Our hope is scholars in both fields will begin to collaborate to share learnings and even jointly conceptualize research. Funders of both fields may find knowledge from their counterparts that can enhance the research that is conducted and ultimately used. For its part, the William T. Grant Foundation has reached out to implementation scientists interested in applying perspectives from research on research use to understand how and under what conditions research is used or how organizations or systems can be supported to improve research use. Our hope is that funders of implementation science may similarly begin to support research that may be asking similar questions and using research on research use methods to begin to address needs in the implementation science field.

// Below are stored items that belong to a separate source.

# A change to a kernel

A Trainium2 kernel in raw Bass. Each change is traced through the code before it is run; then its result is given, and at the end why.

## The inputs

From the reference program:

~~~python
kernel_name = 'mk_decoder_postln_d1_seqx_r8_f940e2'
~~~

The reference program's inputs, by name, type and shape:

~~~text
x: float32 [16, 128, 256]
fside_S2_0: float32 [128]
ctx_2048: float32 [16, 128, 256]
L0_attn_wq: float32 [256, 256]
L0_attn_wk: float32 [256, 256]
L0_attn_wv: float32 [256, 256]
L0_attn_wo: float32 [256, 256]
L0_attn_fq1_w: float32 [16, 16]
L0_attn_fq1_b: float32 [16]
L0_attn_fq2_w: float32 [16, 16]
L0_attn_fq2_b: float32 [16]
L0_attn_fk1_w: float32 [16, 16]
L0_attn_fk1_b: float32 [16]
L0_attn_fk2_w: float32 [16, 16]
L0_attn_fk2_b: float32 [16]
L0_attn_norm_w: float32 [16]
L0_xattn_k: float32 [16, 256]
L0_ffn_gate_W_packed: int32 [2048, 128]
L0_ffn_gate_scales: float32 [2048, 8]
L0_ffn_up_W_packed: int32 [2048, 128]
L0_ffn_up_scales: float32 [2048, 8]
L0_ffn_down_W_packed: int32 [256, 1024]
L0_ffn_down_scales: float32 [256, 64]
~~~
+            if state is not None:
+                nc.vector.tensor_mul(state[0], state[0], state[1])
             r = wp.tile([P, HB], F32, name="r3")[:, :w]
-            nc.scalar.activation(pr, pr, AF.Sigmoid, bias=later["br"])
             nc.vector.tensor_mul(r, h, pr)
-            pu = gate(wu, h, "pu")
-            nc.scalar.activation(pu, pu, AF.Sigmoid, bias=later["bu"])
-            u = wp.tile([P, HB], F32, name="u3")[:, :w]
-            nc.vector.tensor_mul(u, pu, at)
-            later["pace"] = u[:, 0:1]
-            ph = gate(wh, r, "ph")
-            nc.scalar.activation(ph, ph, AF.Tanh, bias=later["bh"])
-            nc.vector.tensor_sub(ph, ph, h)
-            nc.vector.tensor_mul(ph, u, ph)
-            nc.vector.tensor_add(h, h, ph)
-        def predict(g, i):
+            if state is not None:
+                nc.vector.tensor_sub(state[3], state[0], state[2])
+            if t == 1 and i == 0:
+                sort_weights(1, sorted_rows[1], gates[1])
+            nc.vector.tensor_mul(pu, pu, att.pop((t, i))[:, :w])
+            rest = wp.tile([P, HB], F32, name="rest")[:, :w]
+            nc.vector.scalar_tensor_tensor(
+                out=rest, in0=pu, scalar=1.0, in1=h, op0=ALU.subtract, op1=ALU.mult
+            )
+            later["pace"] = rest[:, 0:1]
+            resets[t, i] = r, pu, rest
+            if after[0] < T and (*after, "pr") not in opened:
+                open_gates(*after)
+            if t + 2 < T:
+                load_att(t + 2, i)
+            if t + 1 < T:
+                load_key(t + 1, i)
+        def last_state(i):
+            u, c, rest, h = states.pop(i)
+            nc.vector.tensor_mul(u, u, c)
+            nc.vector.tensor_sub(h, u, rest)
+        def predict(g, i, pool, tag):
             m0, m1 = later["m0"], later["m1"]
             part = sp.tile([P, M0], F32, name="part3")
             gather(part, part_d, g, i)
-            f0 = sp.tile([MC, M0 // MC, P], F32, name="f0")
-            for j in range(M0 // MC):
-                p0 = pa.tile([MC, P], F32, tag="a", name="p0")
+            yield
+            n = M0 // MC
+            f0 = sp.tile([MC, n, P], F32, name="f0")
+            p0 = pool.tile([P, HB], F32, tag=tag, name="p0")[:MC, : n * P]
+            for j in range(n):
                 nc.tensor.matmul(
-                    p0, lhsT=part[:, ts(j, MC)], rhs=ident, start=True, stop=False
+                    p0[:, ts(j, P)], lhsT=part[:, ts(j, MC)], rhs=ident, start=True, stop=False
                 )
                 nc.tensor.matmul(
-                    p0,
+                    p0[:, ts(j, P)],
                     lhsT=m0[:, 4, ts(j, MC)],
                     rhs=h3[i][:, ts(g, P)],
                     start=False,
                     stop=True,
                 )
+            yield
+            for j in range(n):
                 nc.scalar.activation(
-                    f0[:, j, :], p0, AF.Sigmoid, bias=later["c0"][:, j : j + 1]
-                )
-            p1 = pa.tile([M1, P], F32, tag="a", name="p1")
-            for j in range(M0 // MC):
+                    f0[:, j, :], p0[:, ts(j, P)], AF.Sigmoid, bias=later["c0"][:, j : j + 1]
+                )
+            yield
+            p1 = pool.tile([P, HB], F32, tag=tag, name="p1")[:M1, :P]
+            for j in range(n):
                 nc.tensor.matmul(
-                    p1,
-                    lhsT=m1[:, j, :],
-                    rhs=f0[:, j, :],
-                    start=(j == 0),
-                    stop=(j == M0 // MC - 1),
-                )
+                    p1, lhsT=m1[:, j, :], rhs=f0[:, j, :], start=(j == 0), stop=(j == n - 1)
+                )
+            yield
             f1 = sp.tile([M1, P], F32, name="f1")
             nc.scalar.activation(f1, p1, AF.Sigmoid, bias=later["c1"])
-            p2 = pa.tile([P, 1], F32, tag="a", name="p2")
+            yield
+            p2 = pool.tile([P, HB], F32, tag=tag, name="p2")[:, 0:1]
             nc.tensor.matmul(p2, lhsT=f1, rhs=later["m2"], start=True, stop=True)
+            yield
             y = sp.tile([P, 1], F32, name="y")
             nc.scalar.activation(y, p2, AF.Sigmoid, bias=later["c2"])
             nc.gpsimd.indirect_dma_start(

The implementation science field emerged from the evidence-based program movement and a desire to disseminate and scale manualized evidence-based programs. While the field has broadened over the last decade, the origins of the movement still drive much of the methodology and theory. Research on the use of research ran parallel to this movement but began with a broader net of what research was included for use and how to define use. As we travel many of the same roads, even if we approach questions from different perspectives, the fields are heading to the same destinations in terms of outcomes, and so we might consider traveling together more often.